JIM is indexed/abstracted in: MEDLINE/PubMed, ScienceDirect, Emerging Sources Citation Index (ESCI), Scopus, Embase, Chemical Abstracts (CA), CAB Abstracts, EBSCO, WPRIM, JST China, Chinese Science Citation Database (CSCD), and China National Knowledge Infrastructure (CNKI).
JIM Editorial Office uses ThomsonReuters ScholarOne Manuscripts as submitting and review system (submission link: http://mc03.manuscriptcentral.com/jcim-en).
JIM is published bimonthly. Manuscripts submitted to JIM should be written in English. Article types include but are not limited to randomized controlled and pragmatic trials, translational and patient-centered effectiveness outcome studies, case series and reports, clinical trial protocols, preclinical and basic science studies, systematic reviews and meta-analyses, papers on methodology and CAM history or education, conference proceedings, editorials, commentaries, short communications, book reviews, and letters to the editor.

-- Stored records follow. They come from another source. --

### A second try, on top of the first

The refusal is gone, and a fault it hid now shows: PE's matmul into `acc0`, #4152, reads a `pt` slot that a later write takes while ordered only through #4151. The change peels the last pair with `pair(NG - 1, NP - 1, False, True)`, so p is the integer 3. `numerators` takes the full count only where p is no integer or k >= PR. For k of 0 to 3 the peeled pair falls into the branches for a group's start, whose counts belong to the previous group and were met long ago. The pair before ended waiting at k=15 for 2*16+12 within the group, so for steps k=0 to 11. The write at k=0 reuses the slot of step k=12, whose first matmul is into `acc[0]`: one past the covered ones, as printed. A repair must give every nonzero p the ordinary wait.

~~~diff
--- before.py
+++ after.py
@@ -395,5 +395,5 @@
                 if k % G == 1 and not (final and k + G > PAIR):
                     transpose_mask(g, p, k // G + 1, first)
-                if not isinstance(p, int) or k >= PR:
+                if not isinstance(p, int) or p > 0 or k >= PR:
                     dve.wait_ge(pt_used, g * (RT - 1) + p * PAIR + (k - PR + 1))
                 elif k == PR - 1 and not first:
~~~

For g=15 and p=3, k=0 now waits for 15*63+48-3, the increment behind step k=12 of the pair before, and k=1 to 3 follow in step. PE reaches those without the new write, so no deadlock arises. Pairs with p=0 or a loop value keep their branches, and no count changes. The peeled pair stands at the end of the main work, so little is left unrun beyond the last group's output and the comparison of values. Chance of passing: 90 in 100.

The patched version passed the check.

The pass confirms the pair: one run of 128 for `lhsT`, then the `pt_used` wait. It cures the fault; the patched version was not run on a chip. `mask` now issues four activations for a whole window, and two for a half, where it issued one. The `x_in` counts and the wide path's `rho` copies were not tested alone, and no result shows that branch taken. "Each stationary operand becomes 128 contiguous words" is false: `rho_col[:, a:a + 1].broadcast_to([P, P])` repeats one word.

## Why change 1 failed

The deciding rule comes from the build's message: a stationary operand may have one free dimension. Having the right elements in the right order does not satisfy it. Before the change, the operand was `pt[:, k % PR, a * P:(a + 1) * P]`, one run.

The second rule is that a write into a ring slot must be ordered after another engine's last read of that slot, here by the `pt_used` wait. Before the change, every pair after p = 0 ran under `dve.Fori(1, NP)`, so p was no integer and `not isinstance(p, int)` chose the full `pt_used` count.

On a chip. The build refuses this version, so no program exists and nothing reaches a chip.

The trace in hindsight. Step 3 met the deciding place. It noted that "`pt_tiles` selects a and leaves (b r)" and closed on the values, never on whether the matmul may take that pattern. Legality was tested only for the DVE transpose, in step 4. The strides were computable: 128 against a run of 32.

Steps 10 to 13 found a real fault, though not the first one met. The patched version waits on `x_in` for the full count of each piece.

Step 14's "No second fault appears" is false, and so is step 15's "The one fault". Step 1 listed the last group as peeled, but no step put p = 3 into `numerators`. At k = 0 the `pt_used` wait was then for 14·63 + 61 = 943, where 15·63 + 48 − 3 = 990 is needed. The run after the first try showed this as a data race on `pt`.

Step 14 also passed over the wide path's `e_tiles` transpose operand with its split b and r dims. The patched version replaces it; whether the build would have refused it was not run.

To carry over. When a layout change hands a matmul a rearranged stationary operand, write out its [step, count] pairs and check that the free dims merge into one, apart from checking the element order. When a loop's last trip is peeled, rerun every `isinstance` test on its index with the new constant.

Our purpose is to publish a prestigious international journal for studies in integrative medicine. To achieve this aim, we seek to publish high-quality papers on any aspects of integrative medicine, such as acupuncture and traditional Chinese medicine, Ayurveda medicine, herbal medicine, homeopathy, nutrition, chiropractic, mind-body medicine, taichi, qigong, meditation, and any other modalities of CAM; our commitment to international scope ensures that research and progress from all regions of the world are widely covered. These ensure that articles published in JIM have the maximum exposure to the international scholarly community.
JIM can help its authors let their papers reach the widest possible range of readers, and let all those who share an interest in their research field be concerned with their study.